La quantification cytométrique des cellules viables est basée sur la coloration directe des surfaces cellulaires et de l'ADN, qui émettent ensuite un signal de fluorescence analysé dans un cytomètre de flux. Grâce à cette quantification directe des cellules présentes dans un échantillon, les résultats sont directement liés à la présence de cellules entières et sont indépendants de l'état et de la taille des cellules. Comparé à la méthode traditionnelle, les résultats sont également indépendants de la croissance bactérienne. Ainsi, la détection bactérienne par cytométrie de flux fournit un résultat quantitatif et précis, éliminant le risque de manquer une population cellulaire inactive qui pourrait éventuellement causer une contamination.

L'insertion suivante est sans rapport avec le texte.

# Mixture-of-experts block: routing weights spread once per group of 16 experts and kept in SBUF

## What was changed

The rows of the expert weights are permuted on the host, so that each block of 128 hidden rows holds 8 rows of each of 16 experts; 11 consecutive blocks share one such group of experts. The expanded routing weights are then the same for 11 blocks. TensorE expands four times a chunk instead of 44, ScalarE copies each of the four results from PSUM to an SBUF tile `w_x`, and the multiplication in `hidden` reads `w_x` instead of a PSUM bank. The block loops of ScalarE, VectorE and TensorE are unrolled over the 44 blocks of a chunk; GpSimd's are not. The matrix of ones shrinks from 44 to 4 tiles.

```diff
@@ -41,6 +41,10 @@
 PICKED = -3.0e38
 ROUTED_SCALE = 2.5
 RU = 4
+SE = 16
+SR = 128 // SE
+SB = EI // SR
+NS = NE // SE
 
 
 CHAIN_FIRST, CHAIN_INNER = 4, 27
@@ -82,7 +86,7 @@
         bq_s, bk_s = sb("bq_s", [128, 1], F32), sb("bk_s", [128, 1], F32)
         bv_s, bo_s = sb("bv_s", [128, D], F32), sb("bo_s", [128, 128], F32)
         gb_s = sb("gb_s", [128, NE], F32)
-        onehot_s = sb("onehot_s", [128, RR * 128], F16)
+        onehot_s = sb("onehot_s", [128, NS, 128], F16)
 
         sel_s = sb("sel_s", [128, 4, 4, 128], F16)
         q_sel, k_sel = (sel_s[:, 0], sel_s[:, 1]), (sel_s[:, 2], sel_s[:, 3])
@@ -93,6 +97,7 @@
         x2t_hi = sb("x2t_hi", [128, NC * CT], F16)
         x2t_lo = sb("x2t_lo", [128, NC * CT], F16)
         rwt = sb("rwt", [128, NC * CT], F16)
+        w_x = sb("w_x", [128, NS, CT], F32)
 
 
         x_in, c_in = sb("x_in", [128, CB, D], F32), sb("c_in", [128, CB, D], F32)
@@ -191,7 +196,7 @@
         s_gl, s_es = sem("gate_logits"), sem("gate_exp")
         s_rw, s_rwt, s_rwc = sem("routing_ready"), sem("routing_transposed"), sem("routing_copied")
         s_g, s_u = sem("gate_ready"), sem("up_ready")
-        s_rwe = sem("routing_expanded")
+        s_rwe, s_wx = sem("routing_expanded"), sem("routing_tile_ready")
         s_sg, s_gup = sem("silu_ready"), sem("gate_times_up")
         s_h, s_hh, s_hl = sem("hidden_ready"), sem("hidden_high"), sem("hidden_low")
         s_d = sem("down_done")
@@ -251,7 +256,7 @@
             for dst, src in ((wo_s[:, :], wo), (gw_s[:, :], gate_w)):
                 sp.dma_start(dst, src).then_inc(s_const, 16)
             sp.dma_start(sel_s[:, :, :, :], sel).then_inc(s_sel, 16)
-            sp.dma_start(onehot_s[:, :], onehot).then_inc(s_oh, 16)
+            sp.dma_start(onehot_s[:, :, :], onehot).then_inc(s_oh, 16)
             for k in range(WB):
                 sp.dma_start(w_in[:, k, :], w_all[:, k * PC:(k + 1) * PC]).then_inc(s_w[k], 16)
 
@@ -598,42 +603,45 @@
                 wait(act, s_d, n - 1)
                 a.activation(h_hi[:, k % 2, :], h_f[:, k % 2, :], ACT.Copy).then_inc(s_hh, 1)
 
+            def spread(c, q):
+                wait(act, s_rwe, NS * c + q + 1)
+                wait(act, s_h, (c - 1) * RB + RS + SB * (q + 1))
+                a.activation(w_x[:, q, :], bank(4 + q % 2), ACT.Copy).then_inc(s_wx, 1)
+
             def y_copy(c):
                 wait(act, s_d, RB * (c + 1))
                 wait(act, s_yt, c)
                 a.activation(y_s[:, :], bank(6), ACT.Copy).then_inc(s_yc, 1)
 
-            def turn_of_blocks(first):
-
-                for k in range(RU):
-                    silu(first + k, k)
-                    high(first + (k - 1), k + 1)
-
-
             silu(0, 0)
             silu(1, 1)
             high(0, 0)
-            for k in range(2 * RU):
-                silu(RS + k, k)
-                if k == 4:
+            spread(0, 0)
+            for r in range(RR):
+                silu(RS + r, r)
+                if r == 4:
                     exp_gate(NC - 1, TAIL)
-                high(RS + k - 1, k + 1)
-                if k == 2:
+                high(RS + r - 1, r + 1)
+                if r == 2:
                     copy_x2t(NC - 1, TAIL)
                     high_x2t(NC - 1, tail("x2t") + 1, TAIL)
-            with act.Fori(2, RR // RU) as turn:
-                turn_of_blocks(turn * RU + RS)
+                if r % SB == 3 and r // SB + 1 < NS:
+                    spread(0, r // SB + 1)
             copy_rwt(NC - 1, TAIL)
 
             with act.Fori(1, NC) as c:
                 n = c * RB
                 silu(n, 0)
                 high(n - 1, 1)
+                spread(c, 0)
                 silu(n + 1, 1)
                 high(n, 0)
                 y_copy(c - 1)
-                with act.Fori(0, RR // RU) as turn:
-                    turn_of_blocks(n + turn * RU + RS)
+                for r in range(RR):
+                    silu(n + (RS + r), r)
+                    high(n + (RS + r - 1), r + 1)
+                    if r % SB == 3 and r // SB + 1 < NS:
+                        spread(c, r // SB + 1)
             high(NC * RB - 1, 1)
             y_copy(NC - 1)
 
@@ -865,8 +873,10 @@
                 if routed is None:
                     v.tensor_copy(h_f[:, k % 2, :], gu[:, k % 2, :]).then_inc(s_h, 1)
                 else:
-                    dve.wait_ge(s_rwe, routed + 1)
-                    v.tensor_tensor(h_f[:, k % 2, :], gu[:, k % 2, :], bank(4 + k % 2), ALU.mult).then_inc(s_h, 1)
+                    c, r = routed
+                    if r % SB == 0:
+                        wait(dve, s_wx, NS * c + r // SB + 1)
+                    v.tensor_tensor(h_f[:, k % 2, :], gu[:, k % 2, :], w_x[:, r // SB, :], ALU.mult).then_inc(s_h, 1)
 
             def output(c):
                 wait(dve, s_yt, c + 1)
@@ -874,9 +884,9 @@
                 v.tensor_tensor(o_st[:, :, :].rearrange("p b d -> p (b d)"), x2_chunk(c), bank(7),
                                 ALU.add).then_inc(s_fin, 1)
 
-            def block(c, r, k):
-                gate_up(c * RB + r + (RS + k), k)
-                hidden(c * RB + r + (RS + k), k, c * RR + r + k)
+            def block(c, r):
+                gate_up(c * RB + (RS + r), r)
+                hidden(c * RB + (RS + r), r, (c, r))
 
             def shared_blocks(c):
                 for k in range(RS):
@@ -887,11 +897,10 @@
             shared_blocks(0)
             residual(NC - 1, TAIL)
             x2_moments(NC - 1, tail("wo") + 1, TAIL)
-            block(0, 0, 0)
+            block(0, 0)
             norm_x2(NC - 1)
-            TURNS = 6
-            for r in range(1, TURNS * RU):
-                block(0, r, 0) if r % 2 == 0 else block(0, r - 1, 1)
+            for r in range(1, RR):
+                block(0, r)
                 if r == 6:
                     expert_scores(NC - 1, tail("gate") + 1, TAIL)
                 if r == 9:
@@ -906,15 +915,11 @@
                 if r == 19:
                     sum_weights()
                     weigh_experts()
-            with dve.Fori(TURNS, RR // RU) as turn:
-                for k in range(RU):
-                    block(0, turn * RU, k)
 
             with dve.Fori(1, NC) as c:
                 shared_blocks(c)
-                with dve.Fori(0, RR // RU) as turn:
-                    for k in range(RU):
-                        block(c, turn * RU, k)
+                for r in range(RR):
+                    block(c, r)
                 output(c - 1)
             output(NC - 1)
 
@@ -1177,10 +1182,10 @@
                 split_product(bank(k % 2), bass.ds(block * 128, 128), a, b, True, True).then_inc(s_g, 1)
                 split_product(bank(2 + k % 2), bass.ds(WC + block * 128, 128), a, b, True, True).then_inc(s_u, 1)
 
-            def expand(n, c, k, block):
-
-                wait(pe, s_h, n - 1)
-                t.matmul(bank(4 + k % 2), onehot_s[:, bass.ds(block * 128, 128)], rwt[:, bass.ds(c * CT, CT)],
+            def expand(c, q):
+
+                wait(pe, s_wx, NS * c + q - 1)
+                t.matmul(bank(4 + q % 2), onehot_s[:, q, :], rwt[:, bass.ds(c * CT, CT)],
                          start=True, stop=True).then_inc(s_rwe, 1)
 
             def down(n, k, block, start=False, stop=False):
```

Réalisation de tests ICC sur rqmicro.COUNT
La technologie basée sur la cytométrie de flux de rqmicro vous permet de quantifier rapidement et avec précision les cellules bactériennes, y compris les VBNC, en moins d'une heure et au même prix que les tests ATP. Avec l'instrument portable rqmicro.COUNT, vous obtenez des résultats fiables concernant la charge microbienne de votre eau à des points de contrôle critiques, facilitant ainsi les mesures de contrôle de la qualité. En plus du comptage des cellules intactes (viables) et total (viables + mortes), la méthode rqmicro peut détecter des pathogènes spécifiques (Escherichia coli, Legionella) au moyen des kits de test appropriés. Les mesures d'ATP, en revanche, ne permettent pas une telle détection et quantification spécifiques.
En tant qu'outil fiable fournissant des informations pertinentes sur votre système d'eau, rqmicro.COUNT vous permet d'évaluer rapidement l'efficacité des mesures de nettoyage. Par conséquent, rqmicro.COUNT fera progresser la surveillance de l'hygiène et vous aidera à maintenir l'eau et les produits finis en sécurité.
Contactez notre représentant commercial pour une consultation gratuite sur notre solution.
Références :
[1] Papkovsky, Dmitri B., et Joseph P. Kerry. "Respirométrie basée sur des capteurs d'oxygène et le paysage des méthodes de test microbien applicables aux matrices alimentaires et aux boissons."Capteurs23.9 (2023) : 4519.
[2] Bottari, Benedetta, Marcela Santarelli, et Erasmo Neviani. "Détermination de la charge microbienne pour différentes boissons et denrées alimentaires par évaluation de l'ATP intracellulaire."Tendances en science et technologie alimentaires44.1 (2015) : 36-48.
[3] Hammes, Frederik, et al. "Mesure et interprétation de l'adénosine tri-phosphate (ATP) microbien dans les environnements aquatiques."Recherche sur l'eau44.13 (2010) : 3915-3923.
[4] Bakke, Mikio. "Une analyse complète des tests d'ATP : utilisation pratique et progrès récents dans le test total d'adénylate pour le suivi efficace de l'hygiène."Journal de la protection alimentaire85.7 (2022) : 1079-1095.
[5] Whiteley, Greg S., et al. "Le problème perpétuel de la variabilité dans les tests d'adénosine triphosphate (ATP) pour le suivi de l'hygiène dans les milieux de soins de santé."Contrôle des infections et épidémiologie hospitalière36.6 (2015) : 658-663.
[6] Sousi, Mohaned, et al. "Comparaison du potentiel de croissance bactérienne de l'eau potable à ultra-faible teneur en nutriments évalué par des tests de croissance basés sur le comptage cellulaire intact par cytométrie de flux par rapport à l'adénosine triphosphate."Recherche sur l'eau203 (2021) : 117506.
[7] Kong, Xiujuan, et al. "Des écarts considérables entre les méthodes de détection HPC, ATP et FCM dans l'évaluation de l'efficacité de désinfection des bactéries Gram-positives et négatives par rayonnement ultraviolet et chlorination."Dessalement et traitement de l'eau57.37 (2016): 17537-17546.